Когда уже меня преследовали, а я еще пытался сохранить свой советский статус и вел себя более-менее тихо, меня душили просто экономически. А потом, когда я уже разозлился и пошел с открытым забралом, начал демонстративно печататься на Западе, стал получать гонорары. Сначала деньги шли даже официально, через Внешторгбанк. Потом эту штуку закрыли — и ко мне стали приходить люди и говорили, что им нужны доллары. А мне нужны были рубли. У меня был адвокат в городе Сиэтле, в Америке, у него был мой счет, он собирал мои гонорары, а я ему писал: «Выдать такому-то тысячу долларов». Он выдавал. А этот человек мне выдавал 4000 рублей, тогда был такой курс. Так что материально я жил очень неплохо, что возбуждало ложное представление о моей жизни у некоторых людей. Помню, однажды я встретил поэта Игоря Шаферана. И он мне: «Говорят, тебя преследуют, а у тебя куртка замшевая…».

Когда меня проклинал какой-нибудь ныне окончательно забытый «автоматчик партии» вроде советского поэта Грибачева, я думал: «Что с него взять, с этой бодливой скотины? Что еще от этого животного можно ожидать?» А вот отношение ко мне людей, которые имели репутацию «порядочных», меня задевало и задевает.

Например, Евгений Евтушенко. Когда в семьдесят пятом сотрудники КГБ отравили меня в номере 408 гостиницы «Метрополь» и я пытался донести это хоть до кого-нибудь, он ходил и везде говорил, что все это – моя наглая ложь, что такого не было. Я даже не знаю, отчего это было так важно лично для него, какое тебе, казалось бы, дело – вру я или не вру, травили меня или не травили? Это для меня тогда в буквальном смысле было вопросом жизни или смерти, это мне демонстративно угрожали, и гласность была тогда единственной моей защитой.

Он повторял это и значительно позже, уже в иные времена, когда из числа прогрессивных членов Союза советских писателей была создана перестроечная организация «Апрель». На собрании, мне рассказывали, когда речь зашла обо мне, он вдруг вскочил и снова завел свое: «Вы ж понимаете, что у меня там есть достоверные источники информации, которые утверждают, что все рассказанное Войновичем о его отравлении – фантазии».
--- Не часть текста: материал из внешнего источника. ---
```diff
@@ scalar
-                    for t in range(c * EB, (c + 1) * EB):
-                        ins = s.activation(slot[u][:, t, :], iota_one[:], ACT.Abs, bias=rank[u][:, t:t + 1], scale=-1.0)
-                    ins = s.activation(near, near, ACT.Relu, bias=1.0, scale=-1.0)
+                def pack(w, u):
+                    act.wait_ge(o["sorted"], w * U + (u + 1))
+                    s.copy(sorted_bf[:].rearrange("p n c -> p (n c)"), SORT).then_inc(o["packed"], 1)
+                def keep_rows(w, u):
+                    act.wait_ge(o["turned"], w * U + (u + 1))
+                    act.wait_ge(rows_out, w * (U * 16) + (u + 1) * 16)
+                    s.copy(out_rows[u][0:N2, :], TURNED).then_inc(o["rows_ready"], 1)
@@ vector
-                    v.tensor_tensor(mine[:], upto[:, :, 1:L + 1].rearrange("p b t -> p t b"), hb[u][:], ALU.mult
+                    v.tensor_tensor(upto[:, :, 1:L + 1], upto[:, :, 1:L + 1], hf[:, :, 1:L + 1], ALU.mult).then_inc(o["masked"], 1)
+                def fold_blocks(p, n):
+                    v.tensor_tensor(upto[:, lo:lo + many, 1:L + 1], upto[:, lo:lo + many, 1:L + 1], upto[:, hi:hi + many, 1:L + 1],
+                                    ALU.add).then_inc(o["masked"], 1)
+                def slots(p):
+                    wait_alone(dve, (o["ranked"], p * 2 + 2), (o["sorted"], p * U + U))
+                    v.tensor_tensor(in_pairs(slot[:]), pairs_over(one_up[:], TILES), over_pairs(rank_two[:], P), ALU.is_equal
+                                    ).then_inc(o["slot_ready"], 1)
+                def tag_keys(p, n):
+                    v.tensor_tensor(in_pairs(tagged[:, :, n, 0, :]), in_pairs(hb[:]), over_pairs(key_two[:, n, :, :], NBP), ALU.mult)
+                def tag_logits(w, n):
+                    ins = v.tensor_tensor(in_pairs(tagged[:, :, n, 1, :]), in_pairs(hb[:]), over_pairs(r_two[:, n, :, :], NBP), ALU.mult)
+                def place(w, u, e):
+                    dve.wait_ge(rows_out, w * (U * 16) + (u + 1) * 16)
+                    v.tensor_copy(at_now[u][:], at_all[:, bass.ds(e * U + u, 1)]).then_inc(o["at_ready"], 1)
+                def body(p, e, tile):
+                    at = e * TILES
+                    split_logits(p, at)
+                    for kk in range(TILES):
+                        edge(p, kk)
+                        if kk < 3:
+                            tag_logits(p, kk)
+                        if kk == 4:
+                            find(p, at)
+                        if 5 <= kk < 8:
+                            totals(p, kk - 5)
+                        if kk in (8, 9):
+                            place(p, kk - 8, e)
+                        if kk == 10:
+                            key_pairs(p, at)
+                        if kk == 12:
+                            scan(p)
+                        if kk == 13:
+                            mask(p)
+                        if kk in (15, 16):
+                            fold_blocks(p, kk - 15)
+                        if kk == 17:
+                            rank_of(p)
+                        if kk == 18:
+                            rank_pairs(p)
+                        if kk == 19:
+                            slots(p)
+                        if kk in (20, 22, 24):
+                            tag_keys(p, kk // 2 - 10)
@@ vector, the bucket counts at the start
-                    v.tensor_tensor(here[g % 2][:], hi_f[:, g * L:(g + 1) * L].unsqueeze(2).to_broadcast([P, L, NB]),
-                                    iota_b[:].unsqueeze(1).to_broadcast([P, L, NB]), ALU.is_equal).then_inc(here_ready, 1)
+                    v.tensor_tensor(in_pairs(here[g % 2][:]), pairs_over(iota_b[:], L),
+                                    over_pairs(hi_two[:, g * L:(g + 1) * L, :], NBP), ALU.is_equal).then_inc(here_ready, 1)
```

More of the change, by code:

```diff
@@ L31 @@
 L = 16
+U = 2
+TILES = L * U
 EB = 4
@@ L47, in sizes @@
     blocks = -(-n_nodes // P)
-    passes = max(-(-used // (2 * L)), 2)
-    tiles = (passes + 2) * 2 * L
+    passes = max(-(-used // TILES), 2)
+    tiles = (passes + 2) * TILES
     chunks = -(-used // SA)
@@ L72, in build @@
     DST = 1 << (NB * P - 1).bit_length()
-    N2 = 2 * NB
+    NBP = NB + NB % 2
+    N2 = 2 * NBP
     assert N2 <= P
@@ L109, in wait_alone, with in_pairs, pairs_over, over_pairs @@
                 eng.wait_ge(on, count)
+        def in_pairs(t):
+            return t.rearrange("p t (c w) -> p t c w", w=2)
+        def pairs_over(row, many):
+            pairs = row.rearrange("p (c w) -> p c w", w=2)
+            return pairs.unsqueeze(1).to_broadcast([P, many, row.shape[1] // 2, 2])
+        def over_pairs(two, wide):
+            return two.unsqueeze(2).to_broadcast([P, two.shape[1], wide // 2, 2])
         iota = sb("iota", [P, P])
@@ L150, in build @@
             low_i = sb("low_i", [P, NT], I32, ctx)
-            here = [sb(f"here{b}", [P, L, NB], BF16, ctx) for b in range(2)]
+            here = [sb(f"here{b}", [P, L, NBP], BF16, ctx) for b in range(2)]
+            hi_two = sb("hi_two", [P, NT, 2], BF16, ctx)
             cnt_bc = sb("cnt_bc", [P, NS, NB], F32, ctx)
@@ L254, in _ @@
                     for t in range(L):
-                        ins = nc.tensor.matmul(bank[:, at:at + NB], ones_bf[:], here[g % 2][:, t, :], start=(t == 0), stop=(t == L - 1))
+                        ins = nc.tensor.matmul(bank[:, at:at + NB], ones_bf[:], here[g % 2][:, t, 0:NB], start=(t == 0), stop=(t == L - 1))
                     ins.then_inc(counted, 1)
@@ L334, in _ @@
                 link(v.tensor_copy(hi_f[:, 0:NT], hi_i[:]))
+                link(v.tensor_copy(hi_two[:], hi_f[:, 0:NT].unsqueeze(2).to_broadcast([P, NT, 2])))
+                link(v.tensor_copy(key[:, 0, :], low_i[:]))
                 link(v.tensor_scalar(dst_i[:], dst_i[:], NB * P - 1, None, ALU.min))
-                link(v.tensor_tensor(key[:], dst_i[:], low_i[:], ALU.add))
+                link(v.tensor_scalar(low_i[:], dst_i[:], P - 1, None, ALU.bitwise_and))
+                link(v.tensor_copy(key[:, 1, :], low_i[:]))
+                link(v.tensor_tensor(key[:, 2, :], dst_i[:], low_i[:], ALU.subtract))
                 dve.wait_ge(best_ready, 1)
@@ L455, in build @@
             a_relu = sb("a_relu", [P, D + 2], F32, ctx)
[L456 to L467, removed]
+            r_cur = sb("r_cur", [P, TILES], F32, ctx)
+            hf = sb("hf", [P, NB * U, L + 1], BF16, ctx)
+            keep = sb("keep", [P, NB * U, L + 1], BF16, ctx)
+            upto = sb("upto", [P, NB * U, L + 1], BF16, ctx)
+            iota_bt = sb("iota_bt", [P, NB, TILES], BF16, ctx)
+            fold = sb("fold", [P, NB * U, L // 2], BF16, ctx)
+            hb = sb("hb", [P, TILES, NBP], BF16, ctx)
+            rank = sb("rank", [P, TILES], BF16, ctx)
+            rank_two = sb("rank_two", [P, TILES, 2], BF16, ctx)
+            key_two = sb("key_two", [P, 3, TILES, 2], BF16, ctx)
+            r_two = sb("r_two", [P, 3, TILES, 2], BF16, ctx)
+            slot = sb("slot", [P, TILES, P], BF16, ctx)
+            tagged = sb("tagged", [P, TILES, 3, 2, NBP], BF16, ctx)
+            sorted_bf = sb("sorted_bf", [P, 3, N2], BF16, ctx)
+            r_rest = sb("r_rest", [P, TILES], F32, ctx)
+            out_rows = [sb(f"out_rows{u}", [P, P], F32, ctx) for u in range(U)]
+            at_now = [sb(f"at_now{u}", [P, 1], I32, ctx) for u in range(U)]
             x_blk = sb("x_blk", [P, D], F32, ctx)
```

Однако после того как факт моего отравления был публично признан представителем Лубянки на конференции «КГБ вчера, сегодня, завтра», и особенно после того, как я написал о случае в «Метрополе» книгу «Дело № 34840», Евгений Александрович эти разговоры прекратил, но у него возникла новая тема. Он стал всем объяснять, что Войнович ненавидит его из-за мелкого тщеславия. В 1979 году в Москву приехали американские писатели Уильям Стайрон, Эдвард Олби и, кажется, Джон Апдайк. И они, дескать, запланированному американскими дипломатами визиту к «диссиденту» Войновичу предпочли поездку с Евтушенко в Переделкино, где он им читал свои стихи на могиле Пастернака. И этого я, дескать, до сих пор ему простить не могу, такой уж я злопамятный человек.
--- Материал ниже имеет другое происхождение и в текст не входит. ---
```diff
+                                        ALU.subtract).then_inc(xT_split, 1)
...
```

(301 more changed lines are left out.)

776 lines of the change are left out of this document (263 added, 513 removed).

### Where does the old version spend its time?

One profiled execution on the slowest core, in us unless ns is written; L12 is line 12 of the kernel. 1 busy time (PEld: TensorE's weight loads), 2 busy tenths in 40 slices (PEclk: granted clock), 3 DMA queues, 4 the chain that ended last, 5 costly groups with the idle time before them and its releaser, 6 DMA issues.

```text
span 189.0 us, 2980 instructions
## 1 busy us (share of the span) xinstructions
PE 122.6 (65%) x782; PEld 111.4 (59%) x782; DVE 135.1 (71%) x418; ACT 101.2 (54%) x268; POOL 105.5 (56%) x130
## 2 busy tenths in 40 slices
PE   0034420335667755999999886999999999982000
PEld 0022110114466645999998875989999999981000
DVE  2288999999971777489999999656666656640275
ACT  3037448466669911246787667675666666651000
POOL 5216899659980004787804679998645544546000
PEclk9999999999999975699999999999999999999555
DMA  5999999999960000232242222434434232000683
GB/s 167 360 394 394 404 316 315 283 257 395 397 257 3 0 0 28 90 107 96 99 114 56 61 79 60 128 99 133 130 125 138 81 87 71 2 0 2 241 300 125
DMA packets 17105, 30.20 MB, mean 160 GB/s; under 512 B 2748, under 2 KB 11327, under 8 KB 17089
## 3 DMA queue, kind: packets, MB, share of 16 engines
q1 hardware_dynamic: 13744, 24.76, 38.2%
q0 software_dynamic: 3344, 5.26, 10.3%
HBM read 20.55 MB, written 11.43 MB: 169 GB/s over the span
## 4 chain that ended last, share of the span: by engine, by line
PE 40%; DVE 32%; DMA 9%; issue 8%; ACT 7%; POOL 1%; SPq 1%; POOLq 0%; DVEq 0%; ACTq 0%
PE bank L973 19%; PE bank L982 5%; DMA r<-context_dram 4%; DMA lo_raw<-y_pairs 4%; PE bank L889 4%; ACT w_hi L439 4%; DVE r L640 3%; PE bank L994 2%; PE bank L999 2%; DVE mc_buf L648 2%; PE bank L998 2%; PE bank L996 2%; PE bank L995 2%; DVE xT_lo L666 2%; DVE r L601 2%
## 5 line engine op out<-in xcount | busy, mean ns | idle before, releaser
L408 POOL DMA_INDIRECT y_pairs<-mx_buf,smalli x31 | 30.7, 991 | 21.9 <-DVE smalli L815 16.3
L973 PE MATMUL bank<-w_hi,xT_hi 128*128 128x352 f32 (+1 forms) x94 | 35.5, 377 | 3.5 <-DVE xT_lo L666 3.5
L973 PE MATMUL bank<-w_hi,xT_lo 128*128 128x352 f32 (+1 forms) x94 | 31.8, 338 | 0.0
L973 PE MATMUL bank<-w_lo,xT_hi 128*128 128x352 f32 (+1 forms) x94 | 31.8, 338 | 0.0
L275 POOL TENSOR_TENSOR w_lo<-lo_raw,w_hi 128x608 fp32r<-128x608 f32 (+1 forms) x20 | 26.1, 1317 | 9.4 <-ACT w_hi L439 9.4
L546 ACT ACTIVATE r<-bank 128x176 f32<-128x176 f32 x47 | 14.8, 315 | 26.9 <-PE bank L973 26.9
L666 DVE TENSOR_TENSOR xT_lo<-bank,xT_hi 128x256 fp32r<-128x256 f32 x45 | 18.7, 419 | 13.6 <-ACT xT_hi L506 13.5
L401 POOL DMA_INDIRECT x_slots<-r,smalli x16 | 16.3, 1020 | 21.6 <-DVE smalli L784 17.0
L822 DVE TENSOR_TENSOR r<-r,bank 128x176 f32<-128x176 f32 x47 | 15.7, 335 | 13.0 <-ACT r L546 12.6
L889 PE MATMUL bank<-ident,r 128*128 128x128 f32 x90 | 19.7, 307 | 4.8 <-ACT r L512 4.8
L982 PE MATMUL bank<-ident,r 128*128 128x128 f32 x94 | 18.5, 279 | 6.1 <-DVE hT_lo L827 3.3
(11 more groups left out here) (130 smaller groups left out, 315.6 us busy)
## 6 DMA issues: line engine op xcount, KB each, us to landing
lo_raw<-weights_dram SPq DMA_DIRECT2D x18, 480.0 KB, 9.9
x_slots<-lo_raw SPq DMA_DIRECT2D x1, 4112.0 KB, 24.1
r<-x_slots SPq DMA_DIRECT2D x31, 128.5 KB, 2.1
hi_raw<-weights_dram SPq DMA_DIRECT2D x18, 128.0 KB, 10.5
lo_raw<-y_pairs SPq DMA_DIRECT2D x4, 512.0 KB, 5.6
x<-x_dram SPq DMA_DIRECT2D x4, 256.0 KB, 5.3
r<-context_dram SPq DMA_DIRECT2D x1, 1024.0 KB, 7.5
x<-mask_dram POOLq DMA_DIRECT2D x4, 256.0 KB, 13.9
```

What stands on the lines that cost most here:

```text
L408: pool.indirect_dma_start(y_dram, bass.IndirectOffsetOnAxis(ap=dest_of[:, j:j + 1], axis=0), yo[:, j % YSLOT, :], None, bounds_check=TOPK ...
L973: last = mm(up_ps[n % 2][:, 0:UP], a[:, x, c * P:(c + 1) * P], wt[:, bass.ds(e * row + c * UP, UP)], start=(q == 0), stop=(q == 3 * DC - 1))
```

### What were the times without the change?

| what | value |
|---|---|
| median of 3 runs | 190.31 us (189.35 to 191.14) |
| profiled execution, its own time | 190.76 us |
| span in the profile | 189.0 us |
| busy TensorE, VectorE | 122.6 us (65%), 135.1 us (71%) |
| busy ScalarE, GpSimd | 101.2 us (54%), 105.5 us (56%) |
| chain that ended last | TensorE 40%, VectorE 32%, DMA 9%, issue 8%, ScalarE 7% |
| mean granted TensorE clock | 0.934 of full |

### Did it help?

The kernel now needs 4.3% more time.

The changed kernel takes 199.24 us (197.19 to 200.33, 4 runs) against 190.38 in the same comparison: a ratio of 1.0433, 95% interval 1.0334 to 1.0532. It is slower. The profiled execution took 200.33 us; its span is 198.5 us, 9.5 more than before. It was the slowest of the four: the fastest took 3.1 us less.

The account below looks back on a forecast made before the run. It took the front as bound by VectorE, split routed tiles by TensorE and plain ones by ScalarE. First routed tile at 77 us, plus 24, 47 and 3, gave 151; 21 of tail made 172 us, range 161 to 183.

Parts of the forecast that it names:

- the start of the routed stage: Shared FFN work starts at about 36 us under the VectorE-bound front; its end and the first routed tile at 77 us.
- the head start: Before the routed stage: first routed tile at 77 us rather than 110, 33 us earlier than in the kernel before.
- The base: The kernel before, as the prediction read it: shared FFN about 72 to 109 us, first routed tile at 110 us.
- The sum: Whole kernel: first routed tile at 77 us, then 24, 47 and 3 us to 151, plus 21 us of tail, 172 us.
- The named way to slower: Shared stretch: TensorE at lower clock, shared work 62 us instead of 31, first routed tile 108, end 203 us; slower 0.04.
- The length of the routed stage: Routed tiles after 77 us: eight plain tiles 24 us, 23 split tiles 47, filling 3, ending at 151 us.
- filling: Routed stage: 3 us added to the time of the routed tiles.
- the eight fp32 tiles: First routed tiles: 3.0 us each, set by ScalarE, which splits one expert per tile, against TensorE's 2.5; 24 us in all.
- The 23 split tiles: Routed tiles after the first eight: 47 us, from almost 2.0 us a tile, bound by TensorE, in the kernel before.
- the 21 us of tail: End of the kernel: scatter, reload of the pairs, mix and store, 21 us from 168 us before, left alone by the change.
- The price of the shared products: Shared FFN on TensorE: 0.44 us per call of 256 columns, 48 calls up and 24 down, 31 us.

Или, например, «прораб перестройки» Анатолий Рыбаков. Помню, как он сам себя накачивал в 1974 году самым подлым образом на писательских заседаниях во время моего исключения. До истерии. Дескать, его выдающийся антисталинский написанный «в стол» роман «Дети Арбата» на Запад не попал, а ничтожный «Чонкин», где глумятся над советской армией и Великой Отечественной войной, был автором за границу переправлен, и его тут же взяли на вооружение «наши идейные противники».

А сколько было таких, которые, когда моя проза еще печаталась в СССР, подходили ко мне «пожать вашу мужественную руку», а через некоторое время поливали меня на собраниях и кричали, что я написал «Чонкина» по заданию ЦРУ. А потом опять меня отлавливали, каялись, просили их понять, «войти в их положение»… И это ведь брежневские времена, не сталинские… Цирк такой! Как дети, честное слово! У одного моего такого «поклонника», когда он произносил свой зубодробительный публичный монолог, вдруг стала дико дрожать коленка, попадали на пол бумаги, которые он никак не мог поднять. Весь дрожит, бедный. Окончилось заседание, он меня, топоча, догоняет в коридоре и сразу: «Вы меня простите, Владимир Николаевич, ради Бога, но я не мог иначе, у меня семья…» Я ему ответил: «Знаете что, если вы не можете быть подлецом, то и не старайтесь им быть. Вы для этого слишком нервный, понимаете? Не дай Бог помрете еще от инсульта или инфаркта».

Потом меня лишили гражданства из-за моих книг. Я очень оскорбился, хотя должен был бы, казалось, привыкнуть ко всему, - до этого меня всячески поносили, сравнивали с разными отвратительными типами животных и насекомых, исключили из Союза писателей. Но, когда меня лишили гражданства, я вдруг почувствовал себя сильно оскорблённым. Даже сам удивился своим чувствам».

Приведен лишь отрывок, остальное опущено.